Le délicat sujet des inondations en terres agricoles

« En cas d'inondations naturelles, ce sont les assureurs qui paient. En cas de surinondation, c'est le Code civil qui régit. Si la main de l'homme intervient, c'est lui qui est responsable », explique Gilles Renaud, en charge de l'urbanisme et de l'aménagement foncier au sein de la chambre d'agriculture de la Meuse, à l'occasion de la journée organisée par l'APCA le jeudi 1er décembre. Pour illustration, les digues construites en amont par des maîtres d'ouvrage peuvent provoquer une surélévation de l'eau. C'est bien cette surélévation que ne veulent pas couvrir les assureurs. En parallèle de la responsabilité, la question du financement des indemnisations se pose aussi. À l'heure actuelle, les collectivités à tous les niveaux (régions, départements, communes et intercommunalités) sont en charge de l'entretien et de la restauration des cours d'eau et des ouvrages de protection contre les crues (loi de 2014). À partir du 1er janvier 2018, ces travaux seront confiés exclusivement aux communes avec les fameux « Gemapi » (gestion des milieux aquatiques et la prévention des inondations). « L'inquiétude est globale sur la capacité financière à pouvoir créer un fonds lorsque l'on voit à quel point l'État ponctionne sur les budgets des communes. Comment va-t-on pouvoir créer une ligne budgétaire pour indemniser ? » analyse Gilles Renaud. Afin de répondre à ce défi, la loi prévoit la possibilité pour les communes de lever une taxe sur leur territoire, plafonnée à 40 euros par habitant. « Il faut confier cela à des structures permanentes telles que les agences de l'eau. Il faudrait avoir une redevance de bassin, de l'ordre de 0,3 % du contrat des assurances, payée par la totalité des personnes du bassin, et pas seulement par les agriculteurs. Je plaide pour cette vision de l'indemnisation », suggère plutôt Daniel Marcovitch, président de la commission mixte inondations (CMI), une structure créée dans le but de faire dialoguer les différentes parties concernées.

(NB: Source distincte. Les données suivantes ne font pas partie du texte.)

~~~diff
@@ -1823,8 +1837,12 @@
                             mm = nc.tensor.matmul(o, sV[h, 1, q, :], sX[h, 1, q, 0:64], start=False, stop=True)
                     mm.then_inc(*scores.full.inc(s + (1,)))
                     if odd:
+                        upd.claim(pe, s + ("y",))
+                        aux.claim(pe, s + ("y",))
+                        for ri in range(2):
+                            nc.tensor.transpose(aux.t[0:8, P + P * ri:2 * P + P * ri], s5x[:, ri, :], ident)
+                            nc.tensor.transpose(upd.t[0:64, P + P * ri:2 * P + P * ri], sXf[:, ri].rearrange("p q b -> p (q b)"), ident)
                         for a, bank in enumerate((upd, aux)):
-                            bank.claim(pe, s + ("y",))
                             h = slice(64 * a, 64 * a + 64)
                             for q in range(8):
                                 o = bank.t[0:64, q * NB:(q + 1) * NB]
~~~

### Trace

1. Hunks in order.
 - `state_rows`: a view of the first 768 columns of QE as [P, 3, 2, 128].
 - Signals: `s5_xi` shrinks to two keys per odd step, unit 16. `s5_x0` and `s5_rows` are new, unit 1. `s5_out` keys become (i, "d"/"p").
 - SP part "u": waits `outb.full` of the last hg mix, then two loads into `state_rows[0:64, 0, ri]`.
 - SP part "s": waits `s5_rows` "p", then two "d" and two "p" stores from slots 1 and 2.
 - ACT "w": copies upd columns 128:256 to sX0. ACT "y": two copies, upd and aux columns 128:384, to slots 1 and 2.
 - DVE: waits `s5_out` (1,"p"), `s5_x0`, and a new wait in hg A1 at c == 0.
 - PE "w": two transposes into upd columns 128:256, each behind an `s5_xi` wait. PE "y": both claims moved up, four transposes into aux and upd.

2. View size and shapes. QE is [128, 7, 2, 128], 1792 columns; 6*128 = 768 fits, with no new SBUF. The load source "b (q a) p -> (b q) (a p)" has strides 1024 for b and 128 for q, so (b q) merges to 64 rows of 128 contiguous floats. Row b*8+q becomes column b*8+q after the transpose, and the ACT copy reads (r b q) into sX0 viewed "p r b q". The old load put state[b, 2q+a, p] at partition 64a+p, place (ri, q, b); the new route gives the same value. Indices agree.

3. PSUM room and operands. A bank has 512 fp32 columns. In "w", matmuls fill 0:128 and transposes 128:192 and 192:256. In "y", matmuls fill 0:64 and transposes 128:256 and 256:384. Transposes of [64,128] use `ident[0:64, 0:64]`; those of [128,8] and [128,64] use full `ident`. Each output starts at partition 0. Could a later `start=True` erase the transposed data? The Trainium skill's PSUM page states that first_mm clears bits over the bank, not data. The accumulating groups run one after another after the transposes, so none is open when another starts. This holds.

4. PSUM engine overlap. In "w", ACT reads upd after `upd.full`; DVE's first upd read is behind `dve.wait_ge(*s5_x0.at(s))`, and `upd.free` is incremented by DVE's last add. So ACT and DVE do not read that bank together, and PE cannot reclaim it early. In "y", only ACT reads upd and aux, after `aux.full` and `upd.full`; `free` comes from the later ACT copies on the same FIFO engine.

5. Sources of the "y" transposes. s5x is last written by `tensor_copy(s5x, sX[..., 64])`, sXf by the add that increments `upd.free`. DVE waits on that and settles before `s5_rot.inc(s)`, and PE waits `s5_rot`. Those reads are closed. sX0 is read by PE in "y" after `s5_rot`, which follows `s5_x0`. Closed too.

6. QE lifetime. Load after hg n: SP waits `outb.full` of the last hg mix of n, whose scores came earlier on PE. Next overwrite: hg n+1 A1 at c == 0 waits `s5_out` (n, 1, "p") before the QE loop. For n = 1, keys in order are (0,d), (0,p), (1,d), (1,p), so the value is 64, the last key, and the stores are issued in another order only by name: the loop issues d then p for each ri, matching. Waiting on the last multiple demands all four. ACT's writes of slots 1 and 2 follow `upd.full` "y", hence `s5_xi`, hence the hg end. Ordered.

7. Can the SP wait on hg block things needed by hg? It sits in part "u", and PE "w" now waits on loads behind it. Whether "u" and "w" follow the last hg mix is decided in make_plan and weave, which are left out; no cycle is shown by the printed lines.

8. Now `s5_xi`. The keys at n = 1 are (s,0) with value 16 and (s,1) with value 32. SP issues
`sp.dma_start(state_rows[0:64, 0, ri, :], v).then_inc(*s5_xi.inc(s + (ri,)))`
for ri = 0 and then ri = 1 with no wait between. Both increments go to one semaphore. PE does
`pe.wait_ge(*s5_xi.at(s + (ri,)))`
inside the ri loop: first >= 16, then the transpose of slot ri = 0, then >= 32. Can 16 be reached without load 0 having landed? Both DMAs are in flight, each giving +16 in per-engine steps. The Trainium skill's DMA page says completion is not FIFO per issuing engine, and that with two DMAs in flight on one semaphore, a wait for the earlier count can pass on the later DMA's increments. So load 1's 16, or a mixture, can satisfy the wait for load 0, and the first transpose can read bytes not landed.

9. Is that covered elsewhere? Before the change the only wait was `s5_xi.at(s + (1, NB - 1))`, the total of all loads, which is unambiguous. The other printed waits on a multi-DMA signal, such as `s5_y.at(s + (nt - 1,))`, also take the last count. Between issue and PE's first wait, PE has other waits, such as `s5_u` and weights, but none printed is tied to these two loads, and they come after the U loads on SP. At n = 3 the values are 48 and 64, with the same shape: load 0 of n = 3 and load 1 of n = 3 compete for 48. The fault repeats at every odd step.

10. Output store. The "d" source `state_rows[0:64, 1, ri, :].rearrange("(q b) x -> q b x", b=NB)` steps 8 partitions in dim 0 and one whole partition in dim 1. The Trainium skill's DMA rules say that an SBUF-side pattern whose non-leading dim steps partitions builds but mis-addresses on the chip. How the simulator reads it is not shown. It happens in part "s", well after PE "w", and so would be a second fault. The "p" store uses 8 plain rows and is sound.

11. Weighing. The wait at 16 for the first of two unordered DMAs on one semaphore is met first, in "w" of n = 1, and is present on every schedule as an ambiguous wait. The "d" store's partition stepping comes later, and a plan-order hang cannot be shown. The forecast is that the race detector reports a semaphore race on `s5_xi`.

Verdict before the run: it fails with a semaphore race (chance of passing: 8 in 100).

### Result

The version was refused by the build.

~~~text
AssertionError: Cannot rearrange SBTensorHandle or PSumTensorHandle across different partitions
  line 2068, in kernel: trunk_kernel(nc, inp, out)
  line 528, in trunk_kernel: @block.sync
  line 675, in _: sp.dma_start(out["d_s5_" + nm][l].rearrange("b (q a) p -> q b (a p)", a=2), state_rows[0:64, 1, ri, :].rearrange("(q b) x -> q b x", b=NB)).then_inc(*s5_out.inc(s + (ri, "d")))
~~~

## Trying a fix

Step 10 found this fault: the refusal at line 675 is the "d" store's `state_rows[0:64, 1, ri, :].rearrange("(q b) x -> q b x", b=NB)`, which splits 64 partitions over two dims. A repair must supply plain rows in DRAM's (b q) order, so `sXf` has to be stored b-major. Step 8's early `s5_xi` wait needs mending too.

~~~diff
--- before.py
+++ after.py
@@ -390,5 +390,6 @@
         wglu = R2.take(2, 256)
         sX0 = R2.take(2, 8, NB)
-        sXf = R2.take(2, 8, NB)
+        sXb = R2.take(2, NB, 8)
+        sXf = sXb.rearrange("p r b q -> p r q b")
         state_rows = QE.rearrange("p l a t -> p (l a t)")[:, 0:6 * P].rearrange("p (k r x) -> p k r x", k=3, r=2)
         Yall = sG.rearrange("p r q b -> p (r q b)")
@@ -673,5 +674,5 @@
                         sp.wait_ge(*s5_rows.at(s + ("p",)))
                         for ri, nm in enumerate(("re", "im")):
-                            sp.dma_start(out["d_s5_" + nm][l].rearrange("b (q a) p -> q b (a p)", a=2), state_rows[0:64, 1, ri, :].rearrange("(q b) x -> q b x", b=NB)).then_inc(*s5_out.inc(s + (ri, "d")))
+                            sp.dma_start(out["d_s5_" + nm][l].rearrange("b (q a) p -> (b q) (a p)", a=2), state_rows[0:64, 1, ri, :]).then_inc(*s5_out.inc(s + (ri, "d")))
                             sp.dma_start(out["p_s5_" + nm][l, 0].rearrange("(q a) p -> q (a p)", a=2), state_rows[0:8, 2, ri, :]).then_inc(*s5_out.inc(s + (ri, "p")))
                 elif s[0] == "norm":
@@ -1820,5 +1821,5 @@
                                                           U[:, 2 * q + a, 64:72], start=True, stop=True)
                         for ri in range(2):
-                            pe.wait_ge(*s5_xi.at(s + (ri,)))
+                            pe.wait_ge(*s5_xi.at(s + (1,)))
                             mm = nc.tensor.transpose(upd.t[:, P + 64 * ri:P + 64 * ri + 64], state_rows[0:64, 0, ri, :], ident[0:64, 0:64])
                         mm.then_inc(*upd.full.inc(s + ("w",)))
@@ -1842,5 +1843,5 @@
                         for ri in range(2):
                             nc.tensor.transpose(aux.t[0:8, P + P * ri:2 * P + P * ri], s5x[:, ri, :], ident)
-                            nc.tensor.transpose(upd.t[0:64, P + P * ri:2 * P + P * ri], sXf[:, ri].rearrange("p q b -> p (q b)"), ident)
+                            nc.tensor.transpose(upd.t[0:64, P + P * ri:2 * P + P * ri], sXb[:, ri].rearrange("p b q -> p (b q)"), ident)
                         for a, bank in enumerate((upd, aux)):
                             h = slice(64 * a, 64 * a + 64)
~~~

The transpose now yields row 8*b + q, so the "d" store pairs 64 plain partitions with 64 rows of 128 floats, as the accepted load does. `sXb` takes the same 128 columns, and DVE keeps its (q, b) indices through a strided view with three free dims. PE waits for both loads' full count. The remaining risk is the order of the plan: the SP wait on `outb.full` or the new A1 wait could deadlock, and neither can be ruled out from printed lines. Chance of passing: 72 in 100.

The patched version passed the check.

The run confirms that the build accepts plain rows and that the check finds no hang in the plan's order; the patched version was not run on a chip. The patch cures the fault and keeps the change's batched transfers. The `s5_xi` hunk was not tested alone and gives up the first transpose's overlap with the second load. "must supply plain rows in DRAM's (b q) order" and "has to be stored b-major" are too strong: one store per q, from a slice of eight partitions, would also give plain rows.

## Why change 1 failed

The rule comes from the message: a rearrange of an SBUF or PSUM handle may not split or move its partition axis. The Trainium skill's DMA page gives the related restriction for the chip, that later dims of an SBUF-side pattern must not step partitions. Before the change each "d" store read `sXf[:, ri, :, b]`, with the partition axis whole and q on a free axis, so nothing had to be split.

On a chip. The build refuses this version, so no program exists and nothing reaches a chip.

Assurance et construction en zones inondables


« On protège d'abord les biens et les services, jamais on ne discutera là-dessus ! Mais il faut savoir que quand on inonde un champ volontairement, avec 20 cm d'eau pendant plus de 48 heures, la culture elle est morte ! », souligne Joël Lhospital, président de la FDSEA de l'Aube. La profession agricole qui dénonce au passage des situations parfois invraisemblables. Dans certains cas, des champs sont inondés afin d'éviter des dommages aux habitations construites elles-mêmes dans le lit majeur d'un cours d'eau. Concernant le volet assurantiel, les agriculteurs déplorent un système inadapté aux conditions vécues depuis maintenant plusieurs années. « Ça fait 3-4 ans que les exploitants agricoles n'ont plus de récolte et donc ne peuvent pas déclencher l'aléa climatique ! », dénonce Joël Lhospital. La logique du rendement historique, basée sur la moyenne des cinq dernières années (en retirant l'année la plus basse et la plus haute), semble être de plus en plus remise en question par la profession.


Culture de la mémoire


« La mémoire paysanne, il faut savoir l'écouter », évoque André Bernard, président de la chambre d'agriculture du Vaucluse. Une notion citée à plusieurs reprises dans les échanges et directement reliée à celle de la confiance. « Ne surtout pas mésestimer cette notion de confiance avec le monde agricole », ajoute Patrice Garin, chercheur à l'Irstea. Selon lui, un bon diagnostic en amont permet d'éviter la situation « de passage en force ». Le rôle du monde agricole dans cette culture de la mémoire est puissant.